Say understood human
nature and the fact that people tend to be rational but are
not omniscient. It follows that overproduction of particular
commodities, by individuals firms and producers, is possible
when mistakes have been made. The glut of a specific
commodity can arise from its production in excessive
abundance outrunning the total demand for it or from the
shortfall in the production of other commodities. A glut
can only take place temporarily when too many means of
production are applied to one type of product and not enough
to others. This type of disequilibrium is normally quickly
remedied in a free market economy as market incentives and
rational self-interest lead to adjustments in production,
prices, marketing strategies, and so on. People have a
rational self-interest in correcting their errors.
What about savings?
People do not spend all of the wealth that their production
created. The demand for current goods and services fails to
match the value of what has been produced as people choose
to hold some of it in monetary form. According to Say,
savings is beneficial and better than consumption because it
is used in the production of capital goods or in additional
production. Contrariwise, consumption does not provide a
stimulus to wealth. When production exceeds consumption, the
difference is savings which goes toward the production of
investment goods and investment is the basis for future
growth. Such a reinvestment process is fueled by
entrepreneurs. If money is stored in the form of
bank-created money such as checking accounts, the held-back
consumption power will be transferred to borrowers from the
bank that created it. In other words, the power to consume
is shifted to the borrower. There will be no deficiency in
aggregate demand as long as the banking system is free to
carry out the process of transforming depositors' savings
into borrowers' spending. As long as savings are reinvested
in productive uses in the aggregate there need be no
decreases in income, production, or consumption. Say argued
that savings searching for profits goes quickly into
investments for production.
Higher rates of savings
bring about higher rates of subsequent growth in aggregate
output. This takes place because someone else borrows the
money that will produce an even greater number of goods. It
follows that people need incentives for working, saving,
investing, and risk-taking. Say's insight was that incomes
are always totally spent on commodities satisfying current
wants (i.e., consumption) or on commodities satisfying
future wants (i.e., savings accumulation) and that savings
are essential if the economy is to grow. Demand thus comes
from supply whenever you demand it. People save in order to
expand their production or to live on their savings when and
as they need them. Savings buy time for people to do more
than just work. It could be said that consumption is the
final cause of production and that saving is the efficient
cause of production.
Say taught that income not devoted to
consumption will be spent on investment and that the market
would automatically and fairly rapidly return toward
equilibrium. Say contended that money is a neutral mechanism
through which aggregate supply is transformed into aggregate
demand. He viewed money as an intermediate good or conduit
that enables people to buy. Like Menger, Say described the
spontaneous evolution of a commodity to become money. He
favored commodity money and free banking. In Say's system,
money serves chiefly as a medium of exchange and was not
explicitly identified as a store of wealth. Say denounces
state manipulation of money through debasement of the value
of currency. He observes that such manipulation of monetary
values confuses the pricing system. He viewed inflation as a
monetary phenomenon rather than the result of excessive
employment and economic growth.
Say viewed interest rates
as the price of credit. He understood that market-determined
interest rates perform the function of a market clearing
price for money. However, he did not explicitly recognize or
discuss the relationship between interest rates and time
preferences as did the later Austrian thinkers.

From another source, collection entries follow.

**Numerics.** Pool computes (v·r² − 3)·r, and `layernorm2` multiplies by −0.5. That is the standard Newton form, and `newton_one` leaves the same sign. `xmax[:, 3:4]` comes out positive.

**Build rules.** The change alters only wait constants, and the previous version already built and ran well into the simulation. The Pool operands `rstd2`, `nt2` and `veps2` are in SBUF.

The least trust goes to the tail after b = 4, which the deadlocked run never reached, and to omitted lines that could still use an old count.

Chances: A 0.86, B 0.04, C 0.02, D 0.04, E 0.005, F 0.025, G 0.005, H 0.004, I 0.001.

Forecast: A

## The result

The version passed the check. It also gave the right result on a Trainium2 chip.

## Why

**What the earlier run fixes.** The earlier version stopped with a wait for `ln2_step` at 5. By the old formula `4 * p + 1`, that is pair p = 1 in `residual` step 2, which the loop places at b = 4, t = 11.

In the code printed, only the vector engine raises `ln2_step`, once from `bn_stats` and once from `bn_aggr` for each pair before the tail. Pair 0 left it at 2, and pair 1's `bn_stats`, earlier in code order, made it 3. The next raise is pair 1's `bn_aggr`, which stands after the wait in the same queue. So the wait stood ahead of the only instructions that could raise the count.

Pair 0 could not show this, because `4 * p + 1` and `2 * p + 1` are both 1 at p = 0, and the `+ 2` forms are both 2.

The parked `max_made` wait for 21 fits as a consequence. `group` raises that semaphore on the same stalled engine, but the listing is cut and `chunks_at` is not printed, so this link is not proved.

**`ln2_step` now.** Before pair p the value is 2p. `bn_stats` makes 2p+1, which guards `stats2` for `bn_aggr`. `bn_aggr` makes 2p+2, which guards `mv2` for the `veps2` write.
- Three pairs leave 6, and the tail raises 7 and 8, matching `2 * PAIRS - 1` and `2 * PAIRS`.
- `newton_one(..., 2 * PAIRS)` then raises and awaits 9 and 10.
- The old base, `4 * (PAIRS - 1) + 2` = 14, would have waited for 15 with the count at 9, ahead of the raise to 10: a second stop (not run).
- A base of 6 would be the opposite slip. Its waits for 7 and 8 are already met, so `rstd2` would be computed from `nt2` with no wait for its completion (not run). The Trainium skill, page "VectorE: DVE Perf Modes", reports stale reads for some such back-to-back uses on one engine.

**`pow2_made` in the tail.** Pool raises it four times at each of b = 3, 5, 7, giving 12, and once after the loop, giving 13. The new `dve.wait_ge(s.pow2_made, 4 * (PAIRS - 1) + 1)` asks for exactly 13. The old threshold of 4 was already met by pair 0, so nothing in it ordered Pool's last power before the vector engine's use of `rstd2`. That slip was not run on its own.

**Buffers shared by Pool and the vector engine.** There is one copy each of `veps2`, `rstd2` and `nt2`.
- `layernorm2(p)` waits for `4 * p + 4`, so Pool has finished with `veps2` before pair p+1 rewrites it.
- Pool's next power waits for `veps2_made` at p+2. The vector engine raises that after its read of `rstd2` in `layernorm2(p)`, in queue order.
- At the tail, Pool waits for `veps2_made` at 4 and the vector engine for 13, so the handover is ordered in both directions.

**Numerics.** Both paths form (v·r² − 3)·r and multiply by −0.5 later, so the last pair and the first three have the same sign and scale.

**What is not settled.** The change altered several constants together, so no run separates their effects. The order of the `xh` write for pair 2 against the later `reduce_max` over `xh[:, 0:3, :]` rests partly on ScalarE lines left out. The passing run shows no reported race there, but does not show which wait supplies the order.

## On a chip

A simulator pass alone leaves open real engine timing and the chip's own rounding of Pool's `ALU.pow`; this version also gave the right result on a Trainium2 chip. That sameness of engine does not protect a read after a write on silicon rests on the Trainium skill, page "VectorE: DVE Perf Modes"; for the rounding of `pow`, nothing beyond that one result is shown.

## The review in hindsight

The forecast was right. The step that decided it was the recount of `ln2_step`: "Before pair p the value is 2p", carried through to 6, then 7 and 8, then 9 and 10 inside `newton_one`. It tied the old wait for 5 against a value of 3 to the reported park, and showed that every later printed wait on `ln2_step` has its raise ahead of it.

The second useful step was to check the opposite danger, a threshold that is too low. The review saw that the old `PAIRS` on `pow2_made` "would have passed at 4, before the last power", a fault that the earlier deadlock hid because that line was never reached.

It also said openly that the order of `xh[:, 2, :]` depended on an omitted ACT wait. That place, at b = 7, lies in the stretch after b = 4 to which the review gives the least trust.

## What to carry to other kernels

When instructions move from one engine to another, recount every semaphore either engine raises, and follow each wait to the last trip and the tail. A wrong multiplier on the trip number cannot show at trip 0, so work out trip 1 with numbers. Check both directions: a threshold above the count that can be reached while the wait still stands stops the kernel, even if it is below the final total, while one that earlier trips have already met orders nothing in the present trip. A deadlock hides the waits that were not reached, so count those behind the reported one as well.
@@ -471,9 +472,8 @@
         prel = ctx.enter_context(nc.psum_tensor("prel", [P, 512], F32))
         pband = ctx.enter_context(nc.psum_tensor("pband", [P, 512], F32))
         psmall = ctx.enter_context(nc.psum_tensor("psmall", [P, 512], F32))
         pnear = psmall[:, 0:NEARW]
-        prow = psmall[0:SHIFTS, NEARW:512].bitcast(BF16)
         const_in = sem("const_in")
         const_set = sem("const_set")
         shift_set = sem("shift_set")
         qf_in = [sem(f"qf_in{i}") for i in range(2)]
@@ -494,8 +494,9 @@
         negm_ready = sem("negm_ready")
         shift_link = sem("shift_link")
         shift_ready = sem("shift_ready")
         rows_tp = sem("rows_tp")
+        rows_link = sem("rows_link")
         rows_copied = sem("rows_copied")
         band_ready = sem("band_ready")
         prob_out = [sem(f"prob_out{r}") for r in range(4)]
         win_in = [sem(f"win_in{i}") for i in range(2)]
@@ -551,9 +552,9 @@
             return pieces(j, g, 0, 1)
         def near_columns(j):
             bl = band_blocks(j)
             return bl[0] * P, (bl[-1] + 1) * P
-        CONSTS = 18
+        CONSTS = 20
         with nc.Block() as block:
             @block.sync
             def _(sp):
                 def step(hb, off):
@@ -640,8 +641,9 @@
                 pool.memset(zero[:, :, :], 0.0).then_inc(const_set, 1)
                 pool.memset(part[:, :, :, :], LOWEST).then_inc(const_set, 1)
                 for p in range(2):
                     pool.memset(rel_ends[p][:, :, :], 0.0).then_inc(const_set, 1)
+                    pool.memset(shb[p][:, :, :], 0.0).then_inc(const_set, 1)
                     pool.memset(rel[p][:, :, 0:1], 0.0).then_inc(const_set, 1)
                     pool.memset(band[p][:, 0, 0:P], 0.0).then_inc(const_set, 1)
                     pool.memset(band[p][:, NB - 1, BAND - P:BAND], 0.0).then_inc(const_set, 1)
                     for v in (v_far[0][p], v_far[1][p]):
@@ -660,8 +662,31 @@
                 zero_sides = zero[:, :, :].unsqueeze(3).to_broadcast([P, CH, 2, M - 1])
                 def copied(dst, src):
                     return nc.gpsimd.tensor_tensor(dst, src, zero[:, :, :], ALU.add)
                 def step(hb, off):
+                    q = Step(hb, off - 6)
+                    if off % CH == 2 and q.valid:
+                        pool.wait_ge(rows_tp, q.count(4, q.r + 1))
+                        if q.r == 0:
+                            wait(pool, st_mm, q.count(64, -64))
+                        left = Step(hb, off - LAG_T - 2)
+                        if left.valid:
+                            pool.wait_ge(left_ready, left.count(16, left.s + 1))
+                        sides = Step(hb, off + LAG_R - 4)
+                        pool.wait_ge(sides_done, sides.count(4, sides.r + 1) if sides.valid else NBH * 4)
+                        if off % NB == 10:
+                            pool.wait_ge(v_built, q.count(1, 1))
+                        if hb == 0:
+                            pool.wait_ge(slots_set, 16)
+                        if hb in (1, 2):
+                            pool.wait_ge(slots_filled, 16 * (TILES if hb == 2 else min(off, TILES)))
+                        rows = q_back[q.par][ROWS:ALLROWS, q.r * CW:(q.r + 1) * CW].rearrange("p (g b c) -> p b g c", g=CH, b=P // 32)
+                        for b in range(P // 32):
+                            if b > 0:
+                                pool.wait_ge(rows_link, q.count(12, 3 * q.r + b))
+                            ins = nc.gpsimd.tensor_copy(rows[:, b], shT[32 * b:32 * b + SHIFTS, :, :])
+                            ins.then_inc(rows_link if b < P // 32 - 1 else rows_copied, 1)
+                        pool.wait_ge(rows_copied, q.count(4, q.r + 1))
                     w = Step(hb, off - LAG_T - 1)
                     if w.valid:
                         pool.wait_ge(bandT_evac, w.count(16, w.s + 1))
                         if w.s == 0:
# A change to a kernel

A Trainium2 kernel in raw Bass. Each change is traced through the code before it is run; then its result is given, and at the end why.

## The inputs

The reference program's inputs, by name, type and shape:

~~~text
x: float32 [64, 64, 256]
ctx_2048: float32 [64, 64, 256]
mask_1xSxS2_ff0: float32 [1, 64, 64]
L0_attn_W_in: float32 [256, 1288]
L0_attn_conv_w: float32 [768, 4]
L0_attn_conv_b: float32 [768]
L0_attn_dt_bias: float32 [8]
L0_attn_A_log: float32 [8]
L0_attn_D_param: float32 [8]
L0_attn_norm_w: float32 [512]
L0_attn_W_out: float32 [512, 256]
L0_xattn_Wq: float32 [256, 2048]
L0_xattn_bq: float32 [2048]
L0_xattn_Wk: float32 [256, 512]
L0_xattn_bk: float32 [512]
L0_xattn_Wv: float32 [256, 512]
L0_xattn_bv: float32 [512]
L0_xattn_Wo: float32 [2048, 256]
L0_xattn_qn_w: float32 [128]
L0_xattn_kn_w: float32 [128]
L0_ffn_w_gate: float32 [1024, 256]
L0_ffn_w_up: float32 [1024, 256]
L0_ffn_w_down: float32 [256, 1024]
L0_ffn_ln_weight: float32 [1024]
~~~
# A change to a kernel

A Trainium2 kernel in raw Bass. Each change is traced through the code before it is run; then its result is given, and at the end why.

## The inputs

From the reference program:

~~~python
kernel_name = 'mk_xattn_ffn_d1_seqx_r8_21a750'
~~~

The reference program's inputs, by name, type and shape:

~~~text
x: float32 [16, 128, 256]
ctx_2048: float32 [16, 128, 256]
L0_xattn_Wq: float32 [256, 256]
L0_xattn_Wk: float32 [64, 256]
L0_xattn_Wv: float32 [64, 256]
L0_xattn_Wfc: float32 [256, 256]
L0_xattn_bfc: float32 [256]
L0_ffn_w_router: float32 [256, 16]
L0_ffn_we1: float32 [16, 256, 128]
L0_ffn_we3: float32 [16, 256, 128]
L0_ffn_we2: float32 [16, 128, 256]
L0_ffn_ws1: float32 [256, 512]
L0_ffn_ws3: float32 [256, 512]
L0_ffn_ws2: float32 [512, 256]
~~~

Say on Government Interference |
According to Say, the cause of, or reason for, an excess
supply of goods is an excess demand for money of which there
is shortage. In turn, an excess demand for, or general
shortage of goods can only come about if there is an excess
supply of the commodity that goods trade against, which is
money. It follows that both a deficiency and an
overabundance of money undermine the process of converting
the savings of depositors into the spending of borrowers. If
a general glut of products were to exist it would not be the
cause of recession but rather the effect of a recession
caused by conditions (e.g., the actions of central bankers)
which have brought about gross misallocations of productive
resources, unemployment, and the accumulation of inventory.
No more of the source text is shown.